Seit diesem Jahr ist Javier Fandino Belegarzt an der Hirslanden Klinik in Aarau. Hirslanden hat ihn trotz den damals laufenden Aufsichtsverfahrens angestellt. Sprecher Philipp Lenz hielt gegenüber der AZ fest: «Hirslanden prüft jede Akkreditierung von neuen Belegärzten unter Einbezug aller verfügbaren Informationen genau.» In der Medienmitteilung hob Hirslanden seine Erfahrung und «umfangreiche wissenschaftliche Publikationsliste» hervor.

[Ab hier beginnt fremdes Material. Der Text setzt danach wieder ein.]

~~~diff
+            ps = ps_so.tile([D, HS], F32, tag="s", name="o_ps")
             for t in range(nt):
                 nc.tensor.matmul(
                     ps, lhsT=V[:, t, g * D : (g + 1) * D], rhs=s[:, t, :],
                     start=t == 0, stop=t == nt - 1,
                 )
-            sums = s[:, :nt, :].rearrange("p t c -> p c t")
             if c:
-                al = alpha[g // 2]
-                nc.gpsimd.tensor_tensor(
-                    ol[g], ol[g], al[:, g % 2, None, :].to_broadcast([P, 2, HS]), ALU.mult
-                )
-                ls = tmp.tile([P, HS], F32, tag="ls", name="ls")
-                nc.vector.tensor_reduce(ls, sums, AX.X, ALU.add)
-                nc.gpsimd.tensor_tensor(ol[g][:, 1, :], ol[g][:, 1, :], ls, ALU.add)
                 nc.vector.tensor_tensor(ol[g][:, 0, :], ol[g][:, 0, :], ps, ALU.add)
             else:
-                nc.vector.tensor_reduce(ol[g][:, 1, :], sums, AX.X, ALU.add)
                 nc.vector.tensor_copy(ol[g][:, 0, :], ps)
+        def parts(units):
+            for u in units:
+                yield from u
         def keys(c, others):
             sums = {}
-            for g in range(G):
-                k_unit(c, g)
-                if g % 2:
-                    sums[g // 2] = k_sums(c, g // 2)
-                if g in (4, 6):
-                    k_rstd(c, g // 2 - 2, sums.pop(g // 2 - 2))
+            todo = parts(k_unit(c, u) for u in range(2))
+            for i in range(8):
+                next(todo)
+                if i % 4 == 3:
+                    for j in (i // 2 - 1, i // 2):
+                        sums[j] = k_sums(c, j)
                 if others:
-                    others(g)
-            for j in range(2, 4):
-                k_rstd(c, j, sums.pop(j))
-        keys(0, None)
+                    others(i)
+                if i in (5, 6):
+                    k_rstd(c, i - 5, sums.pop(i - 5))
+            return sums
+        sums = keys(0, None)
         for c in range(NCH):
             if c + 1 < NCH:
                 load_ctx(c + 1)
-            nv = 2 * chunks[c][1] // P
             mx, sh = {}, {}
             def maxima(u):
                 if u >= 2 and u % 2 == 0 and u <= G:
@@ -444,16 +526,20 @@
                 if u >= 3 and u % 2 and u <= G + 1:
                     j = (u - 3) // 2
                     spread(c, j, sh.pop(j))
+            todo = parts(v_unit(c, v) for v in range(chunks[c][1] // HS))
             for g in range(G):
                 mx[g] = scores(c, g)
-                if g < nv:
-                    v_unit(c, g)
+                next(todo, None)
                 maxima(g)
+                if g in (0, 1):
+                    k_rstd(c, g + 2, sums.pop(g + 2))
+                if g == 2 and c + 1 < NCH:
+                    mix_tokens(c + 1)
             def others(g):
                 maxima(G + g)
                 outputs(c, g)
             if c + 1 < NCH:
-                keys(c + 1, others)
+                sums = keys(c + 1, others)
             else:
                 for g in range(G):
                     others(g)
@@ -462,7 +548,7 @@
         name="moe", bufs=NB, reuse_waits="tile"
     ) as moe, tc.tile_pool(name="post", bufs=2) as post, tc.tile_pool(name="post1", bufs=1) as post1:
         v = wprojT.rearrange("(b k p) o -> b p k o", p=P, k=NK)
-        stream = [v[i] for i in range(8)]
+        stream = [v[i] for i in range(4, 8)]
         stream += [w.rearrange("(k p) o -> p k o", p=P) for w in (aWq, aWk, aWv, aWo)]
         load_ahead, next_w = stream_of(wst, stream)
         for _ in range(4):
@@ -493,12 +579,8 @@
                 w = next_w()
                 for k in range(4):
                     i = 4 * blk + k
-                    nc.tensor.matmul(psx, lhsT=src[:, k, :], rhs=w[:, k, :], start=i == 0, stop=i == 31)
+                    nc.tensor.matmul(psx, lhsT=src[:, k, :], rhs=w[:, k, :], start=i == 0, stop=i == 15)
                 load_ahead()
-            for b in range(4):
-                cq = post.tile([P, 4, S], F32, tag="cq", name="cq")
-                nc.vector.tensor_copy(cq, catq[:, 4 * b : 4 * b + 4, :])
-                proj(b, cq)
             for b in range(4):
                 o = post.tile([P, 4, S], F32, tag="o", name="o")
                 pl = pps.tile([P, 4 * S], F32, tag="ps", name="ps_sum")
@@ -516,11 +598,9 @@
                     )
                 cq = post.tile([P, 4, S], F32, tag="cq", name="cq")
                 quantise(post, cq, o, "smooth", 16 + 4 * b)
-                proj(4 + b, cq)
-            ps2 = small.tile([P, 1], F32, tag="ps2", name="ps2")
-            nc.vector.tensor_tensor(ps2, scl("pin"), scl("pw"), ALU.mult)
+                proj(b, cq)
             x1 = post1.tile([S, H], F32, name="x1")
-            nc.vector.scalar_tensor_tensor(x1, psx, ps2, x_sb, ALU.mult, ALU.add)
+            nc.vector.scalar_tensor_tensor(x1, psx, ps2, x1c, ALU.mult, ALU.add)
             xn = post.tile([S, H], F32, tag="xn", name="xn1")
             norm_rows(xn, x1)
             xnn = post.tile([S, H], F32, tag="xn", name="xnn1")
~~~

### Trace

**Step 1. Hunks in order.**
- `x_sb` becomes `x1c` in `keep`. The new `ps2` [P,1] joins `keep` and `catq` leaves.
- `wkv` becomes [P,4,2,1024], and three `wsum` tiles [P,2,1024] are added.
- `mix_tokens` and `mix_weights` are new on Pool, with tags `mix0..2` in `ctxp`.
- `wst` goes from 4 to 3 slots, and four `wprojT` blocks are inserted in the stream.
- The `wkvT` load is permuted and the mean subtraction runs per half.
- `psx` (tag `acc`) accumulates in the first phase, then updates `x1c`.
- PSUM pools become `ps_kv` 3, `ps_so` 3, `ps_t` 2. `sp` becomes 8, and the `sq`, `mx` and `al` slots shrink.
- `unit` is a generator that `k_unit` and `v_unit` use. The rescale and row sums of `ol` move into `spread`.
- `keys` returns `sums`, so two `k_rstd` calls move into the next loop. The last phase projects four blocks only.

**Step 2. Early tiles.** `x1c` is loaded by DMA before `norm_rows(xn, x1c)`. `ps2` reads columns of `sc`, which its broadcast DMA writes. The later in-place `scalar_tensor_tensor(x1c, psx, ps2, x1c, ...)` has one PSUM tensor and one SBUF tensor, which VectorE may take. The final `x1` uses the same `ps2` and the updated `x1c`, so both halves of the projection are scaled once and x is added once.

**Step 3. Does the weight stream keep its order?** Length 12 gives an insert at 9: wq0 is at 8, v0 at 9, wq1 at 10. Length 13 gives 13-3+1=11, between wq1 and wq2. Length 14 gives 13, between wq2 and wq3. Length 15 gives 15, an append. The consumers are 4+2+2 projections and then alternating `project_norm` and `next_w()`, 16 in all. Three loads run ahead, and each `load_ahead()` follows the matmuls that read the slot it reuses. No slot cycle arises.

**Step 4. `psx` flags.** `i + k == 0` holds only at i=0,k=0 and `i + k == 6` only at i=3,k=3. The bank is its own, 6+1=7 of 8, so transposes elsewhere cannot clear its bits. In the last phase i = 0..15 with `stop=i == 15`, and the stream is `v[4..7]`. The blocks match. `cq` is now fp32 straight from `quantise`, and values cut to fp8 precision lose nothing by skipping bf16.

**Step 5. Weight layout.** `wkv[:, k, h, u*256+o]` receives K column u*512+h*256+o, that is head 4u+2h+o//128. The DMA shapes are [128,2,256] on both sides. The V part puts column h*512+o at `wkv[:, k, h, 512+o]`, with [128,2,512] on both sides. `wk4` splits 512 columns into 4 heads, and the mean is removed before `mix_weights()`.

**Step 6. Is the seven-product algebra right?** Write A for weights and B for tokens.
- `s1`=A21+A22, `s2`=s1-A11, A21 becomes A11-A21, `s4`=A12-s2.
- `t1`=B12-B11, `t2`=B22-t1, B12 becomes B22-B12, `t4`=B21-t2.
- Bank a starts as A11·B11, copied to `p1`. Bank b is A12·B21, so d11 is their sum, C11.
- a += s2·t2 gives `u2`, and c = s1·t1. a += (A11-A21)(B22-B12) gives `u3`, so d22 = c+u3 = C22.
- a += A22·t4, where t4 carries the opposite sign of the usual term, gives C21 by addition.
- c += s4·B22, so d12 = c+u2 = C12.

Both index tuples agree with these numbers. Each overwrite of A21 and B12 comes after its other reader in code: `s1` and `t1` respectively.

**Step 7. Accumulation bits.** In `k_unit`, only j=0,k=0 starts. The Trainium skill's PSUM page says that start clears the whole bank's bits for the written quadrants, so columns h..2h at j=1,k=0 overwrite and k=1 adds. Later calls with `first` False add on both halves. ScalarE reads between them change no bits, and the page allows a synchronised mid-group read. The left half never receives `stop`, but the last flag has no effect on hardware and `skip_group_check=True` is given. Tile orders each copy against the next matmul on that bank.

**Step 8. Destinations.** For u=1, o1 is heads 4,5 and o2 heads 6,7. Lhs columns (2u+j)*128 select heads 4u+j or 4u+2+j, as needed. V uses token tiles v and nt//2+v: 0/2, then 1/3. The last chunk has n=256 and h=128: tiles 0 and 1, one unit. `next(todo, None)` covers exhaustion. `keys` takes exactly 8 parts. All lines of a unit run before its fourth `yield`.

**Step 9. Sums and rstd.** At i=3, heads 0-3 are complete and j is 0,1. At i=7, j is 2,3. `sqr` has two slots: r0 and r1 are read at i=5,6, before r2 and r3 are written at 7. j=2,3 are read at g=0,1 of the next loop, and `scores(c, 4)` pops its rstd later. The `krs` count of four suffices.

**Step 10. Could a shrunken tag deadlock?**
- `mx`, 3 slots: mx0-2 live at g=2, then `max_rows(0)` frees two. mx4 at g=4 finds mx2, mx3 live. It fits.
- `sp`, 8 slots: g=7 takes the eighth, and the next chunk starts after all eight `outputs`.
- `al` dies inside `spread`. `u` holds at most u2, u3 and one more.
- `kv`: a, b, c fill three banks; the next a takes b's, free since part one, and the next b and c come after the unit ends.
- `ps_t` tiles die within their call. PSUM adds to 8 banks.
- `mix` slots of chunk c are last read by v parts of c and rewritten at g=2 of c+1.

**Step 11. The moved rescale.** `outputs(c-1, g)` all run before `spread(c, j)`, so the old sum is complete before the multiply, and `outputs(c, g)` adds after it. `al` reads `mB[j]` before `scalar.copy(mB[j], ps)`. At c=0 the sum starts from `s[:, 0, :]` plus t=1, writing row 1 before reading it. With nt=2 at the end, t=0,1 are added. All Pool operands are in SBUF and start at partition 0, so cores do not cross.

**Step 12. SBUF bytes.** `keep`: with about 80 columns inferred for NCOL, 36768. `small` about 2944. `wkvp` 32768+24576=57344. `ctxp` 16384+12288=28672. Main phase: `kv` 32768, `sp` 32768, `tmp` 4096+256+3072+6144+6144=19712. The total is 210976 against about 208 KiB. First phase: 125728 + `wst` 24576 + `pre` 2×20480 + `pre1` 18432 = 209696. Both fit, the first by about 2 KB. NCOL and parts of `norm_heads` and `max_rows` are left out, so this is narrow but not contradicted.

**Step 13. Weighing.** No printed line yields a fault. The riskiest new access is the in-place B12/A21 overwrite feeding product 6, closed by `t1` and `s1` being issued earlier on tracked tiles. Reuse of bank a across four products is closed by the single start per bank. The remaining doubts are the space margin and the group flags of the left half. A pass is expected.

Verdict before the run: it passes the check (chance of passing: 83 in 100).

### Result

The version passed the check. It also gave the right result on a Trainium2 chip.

Javier Fandino selbst wies die erhobenen Vorwürfe zurück, noch bevor das Gesundheitsdepartement überhaupt angefangen hatte, sie zu untersuchen. Im September 2020 sagte er zur AZ:

«Ich habe nichts Unethisches gemacht. Alle meine Studien wurden von der Ethikkommission bewilligt und die Patientinnen und Patienten aufgeklärt.»

Auch KSA-Verwaltungspräsident Peter Suter sagte in der AZ, die erhobenen Vorwürfe seien «in dieser Form unzutreffend, haltlos und teilweise sogar absurd». Er bedauerte, «dass sich zwei in früheren Jahren verdiente und inzwischen pensionierte Mitarbeiter zu derartigen, auch in fachlicher Hinsicht fragwürdigen Unterstellungen haben hinreissen lassen».